A treatment action presentation means for presenting treatment action presentation information corresponding to the treatment action based on a standard treatment program in which the procedure of the treatment action is standardized;
A therapeutic action recording means for recording the therapeutic action in an event index in time series in synchronization with the presented therapeutic action presentation information;
Voice information acquisition means for acquiring voice generated during the treatment as voice information;
Language database storage means for storing, in a language database, characteristic linguistic expressions indicating the treatment action, and statistical information calculated for each treatment action of the possibility of expression of the language expression;
Extraction means for extracting the language expression stored in the language database from the acquired voice information;
Treatment event detection means for detecting the treatment action of the standard treatment program or an event corresponding to the treatment action using the statistical information from the extracted language expression;
And a voice for structuring and recording medical voice information including at least one of the extracted linguistic expression and the expression time of the linguistic expression in the event index as the recognized therapeutic action or the event. A medical speech information processing program for causing a medical speech information processing apparatus to function as information recording means.

Based on at least one of a combination of a plurality of language expressions extracted within a time range of a predetermined range before and after the expression of the language expression, the number of extractions of the language expression, and the order of expression of the language expression 6. The medical sound information processing program according to claim 5, wherein the medical sound information processing apparatus is further caused to function as the event recognition means for detecting the treatment action or the event.

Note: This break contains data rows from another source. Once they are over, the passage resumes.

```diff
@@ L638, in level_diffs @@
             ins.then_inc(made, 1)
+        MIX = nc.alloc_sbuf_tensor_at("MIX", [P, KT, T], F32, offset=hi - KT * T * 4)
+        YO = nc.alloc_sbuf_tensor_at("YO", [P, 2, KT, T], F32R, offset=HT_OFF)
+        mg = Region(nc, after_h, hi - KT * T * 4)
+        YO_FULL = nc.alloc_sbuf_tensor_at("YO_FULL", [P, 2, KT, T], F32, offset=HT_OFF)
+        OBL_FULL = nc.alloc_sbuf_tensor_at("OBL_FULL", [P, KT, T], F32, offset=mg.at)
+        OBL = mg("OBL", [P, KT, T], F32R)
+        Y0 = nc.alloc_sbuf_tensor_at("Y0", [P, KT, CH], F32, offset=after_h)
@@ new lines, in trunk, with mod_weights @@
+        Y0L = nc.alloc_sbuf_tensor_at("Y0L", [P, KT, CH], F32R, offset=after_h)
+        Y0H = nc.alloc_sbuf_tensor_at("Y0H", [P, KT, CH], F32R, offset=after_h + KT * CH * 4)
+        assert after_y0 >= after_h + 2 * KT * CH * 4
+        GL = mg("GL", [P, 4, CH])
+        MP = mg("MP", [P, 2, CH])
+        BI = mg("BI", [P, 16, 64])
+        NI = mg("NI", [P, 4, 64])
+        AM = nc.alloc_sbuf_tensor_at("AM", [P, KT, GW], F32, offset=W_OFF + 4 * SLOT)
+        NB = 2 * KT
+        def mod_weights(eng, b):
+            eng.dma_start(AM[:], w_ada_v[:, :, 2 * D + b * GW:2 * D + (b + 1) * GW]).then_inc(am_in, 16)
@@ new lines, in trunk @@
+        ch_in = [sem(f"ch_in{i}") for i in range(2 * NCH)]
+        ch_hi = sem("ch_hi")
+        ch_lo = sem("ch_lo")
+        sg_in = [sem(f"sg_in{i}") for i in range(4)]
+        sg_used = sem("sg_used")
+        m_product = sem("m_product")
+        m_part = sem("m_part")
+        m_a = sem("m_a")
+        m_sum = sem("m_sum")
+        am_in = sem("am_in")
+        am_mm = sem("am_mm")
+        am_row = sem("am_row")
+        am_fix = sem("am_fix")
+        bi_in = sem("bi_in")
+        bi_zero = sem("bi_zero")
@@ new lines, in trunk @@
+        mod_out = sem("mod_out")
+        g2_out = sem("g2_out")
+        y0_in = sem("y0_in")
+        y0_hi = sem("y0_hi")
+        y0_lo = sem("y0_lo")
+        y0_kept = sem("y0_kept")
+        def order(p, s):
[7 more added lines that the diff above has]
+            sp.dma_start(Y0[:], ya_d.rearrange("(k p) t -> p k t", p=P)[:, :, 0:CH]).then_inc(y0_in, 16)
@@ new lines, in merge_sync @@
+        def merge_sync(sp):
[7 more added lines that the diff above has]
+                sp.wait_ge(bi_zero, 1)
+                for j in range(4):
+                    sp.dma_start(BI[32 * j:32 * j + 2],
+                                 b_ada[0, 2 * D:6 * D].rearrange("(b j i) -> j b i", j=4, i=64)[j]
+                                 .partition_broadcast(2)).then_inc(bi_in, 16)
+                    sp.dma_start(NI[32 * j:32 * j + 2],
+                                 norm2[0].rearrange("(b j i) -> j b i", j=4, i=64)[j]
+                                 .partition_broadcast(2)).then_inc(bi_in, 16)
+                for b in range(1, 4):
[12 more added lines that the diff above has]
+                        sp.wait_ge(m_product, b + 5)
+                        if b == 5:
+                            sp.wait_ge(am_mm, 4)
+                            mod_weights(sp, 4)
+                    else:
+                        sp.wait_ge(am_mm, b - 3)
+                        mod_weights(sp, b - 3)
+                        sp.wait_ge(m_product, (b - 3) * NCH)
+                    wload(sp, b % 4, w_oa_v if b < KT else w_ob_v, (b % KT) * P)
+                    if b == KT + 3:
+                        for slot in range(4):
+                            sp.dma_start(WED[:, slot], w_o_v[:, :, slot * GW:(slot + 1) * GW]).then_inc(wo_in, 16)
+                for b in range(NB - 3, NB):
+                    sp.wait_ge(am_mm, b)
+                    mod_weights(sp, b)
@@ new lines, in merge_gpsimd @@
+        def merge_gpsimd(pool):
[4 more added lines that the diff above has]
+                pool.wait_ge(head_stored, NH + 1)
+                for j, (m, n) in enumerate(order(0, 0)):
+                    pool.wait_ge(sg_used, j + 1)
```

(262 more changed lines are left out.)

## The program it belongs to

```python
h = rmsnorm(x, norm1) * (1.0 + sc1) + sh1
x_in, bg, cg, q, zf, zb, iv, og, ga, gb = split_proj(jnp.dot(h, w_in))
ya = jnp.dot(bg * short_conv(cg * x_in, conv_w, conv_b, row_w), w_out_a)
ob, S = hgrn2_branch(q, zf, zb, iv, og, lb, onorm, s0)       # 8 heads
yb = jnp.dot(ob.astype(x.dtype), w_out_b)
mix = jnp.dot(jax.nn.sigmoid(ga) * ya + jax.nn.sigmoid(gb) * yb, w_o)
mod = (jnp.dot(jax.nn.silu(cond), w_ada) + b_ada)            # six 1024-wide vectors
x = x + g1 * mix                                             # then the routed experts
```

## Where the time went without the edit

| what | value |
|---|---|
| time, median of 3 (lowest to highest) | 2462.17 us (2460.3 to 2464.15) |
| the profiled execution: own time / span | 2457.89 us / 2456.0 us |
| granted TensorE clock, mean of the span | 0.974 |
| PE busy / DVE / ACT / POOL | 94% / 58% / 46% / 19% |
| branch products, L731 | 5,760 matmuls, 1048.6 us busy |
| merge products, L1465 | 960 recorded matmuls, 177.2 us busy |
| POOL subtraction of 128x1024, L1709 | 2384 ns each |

Unrecognized information holding means for selecting and recognizing one of a plurality of candidates for the treatment action or the event, and holding the treatment action or the event not selected as unrecognized information;
The medical sound information processing apparatus is further caused to function as a correcting means for correcting the treatment action or the event held in the unrecognized information from the treatment action or the event recognized after the fact. The medical sound information processing program according to claim 5 or 6.

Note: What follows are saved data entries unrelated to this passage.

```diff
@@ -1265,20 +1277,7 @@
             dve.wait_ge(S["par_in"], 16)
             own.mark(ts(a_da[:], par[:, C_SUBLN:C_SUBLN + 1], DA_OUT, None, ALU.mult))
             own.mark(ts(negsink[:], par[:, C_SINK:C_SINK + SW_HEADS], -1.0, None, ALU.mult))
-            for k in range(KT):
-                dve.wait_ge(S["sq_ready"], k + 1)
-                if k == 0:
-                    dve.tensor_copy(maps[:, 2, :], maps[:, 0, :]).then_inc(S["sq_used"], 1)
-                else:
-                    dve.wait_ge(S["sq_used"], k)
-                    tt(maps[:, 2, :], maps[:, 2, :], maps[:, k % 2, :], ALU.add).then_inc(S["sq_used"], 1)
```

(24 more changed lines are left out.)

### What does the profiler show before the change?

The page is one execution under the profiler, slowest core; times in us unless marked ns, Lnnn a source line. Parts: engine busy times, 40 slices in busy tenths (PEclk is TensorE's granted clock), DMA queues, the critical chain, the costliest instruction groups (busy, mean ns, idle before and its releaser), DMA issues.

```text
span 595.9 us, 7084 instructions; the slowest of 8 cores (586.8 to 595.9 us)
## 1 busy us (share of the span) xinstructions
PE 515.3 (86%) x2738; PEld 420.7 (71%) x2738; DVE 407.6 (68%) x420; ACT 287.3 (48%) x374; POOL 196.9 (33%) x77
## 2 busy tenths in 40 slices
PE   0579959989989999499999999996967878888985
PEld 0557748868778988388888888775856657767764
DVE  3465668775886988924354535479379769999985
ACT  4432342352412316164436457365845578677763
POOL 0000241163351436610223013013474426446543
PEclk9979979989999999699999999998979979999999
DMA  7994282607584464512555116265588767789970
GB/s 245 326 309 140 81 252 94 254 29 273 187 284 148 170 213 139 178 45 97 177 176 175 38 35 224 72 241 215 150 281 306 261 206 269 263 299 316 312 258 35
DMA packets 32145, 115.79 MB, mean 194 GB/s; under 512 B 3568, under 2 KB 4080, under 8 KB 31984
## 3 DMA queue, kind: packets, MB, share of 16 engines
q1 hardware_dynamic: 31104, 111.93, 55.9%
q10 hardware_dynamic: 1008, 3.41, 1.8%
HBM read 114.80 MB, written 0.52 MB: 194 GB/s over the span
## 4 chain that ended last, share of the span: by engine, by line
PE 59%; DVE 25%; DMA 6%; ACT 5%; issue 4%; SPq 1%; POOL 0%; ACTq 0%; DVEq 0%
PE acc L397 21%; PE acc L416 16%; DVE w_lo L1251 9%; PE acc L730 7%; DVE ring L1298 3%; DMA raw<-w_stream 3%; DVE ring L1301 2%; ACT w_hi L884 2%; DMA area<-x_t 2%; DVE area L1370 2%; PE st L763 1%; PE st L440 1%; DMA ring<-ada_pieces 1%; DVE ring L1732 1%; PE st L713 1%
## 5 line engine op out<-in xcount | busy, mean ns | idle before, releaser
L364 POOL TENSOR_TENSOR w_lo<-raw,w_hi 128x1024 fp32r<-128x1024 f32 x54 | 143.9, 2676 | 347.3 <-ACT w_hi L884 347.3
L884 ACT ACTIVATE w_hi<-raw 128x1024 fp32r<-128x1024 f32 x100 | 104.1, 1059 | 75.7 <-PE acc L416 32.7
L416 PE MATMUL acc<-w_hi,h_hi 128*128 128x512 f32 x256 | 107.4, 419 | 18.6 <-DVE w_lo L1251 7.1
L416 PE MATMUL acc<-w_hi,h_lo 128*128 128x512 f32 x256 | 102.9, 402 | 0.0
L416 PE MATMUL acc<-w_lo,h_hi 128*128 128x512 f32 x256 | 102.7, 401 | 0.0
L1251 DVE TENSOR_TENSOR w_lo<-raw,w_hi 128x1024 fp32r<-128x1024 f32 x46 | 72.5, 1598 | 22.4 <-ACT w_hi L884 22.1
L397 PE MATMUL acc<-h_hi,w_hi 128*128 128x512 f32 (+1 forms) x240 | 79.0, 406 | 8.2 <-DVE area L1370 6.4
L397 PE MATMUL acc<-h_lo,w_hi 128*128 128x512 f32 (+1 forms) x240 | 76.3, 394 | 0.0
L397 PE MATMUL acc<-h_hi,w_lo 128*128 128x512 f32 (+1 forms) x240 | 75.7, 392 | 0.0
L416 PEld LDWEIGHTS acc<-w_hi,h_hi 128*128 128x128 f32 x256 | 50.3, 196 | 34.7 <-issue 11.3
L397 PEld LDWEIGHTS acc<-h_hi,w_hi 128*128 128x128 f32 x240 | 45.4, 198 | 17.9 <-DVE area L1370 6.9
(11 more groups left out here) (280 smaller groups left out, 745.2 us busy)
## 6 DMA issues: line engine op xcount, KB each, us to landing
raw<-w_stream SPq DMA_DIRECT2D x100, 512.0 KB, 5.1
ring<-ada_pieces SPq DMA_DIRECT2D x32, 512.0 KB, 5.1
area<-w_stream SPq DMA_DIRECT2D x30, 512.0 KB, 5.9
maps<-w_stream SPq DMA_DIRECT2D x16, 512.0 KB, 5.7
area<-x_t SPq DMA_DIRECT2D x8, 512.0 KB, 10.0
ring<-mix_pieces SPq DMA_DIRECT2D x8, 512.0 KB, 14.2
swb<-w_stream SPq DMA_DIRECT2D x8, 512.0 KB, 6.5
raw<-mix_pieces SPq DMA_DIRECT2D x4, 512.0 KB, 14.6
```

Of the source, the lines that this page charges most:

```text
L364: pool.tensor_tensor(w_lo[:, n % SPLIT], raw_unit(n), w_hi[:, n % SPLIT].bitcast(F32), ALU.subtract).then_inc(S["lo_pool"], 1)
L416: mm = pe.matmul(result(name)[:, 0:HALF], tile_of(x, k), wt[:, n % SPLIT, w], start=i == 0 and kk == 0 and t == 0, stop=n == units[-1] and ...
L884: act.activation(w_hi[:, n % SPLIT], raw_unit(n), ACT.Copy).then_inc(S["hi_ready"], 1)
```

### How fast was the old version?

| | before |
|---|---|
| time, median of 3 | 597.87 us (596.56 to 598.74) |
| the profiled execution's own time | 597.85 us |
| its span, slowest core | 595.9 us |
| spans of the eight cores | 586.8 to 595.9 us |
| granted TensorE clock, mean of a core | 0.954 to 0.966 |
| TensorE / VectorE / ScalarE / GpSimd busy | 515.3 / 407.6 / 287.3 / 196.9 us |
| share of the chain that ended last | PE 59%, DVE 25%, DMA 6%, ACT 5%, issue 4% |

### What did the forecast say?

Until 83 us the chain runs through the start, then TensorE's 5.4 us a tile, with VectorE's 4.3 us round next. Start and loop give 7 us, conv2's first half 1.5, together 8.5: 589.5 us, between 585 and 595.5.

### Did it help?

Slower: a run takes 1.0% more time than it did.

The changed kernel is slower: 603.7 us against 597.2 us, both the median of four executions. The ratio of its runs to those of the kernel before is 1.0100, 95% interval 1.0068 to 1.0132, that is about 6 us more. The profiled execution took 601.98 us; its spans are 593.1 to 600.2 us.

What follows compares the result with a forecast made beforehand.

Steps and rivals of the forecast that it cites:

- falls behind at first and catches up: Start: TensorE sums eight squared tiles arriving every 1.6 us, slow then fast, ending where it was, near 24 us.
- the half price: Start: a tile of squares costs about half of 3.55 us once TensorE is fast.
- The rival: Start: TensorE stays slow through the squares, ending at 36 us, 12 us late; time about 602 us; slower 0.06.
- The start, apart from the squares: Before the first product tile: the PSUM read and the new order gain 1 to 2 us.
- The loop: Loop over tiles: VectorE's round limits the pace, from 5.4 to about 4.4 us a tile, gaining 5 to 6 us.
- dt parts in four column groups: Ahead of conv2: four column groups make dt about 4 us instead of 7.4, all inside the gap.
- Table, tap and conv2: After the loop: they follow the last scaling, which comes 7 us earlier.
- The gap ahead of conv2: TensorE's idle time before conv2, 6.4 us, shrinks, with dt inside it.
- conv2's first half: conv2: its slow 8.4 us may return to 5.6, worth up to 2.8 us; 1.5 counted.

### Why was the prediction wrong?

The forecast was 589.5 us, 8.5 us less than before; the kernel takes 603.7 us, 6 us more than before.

First scoring means for scoring the extracted language expression;
Second scoring means for scoring at least one modality information of video information, text information, and sensor information acquired corresponding to the treatment action or the event;
The medical speech information processing apparatus is further caused to function as the treatment event detecting means for integrating the scored language expression and the modality information and detecting the treatment action or the event. The medical speech information processing program according to any one of claims 5 to 7.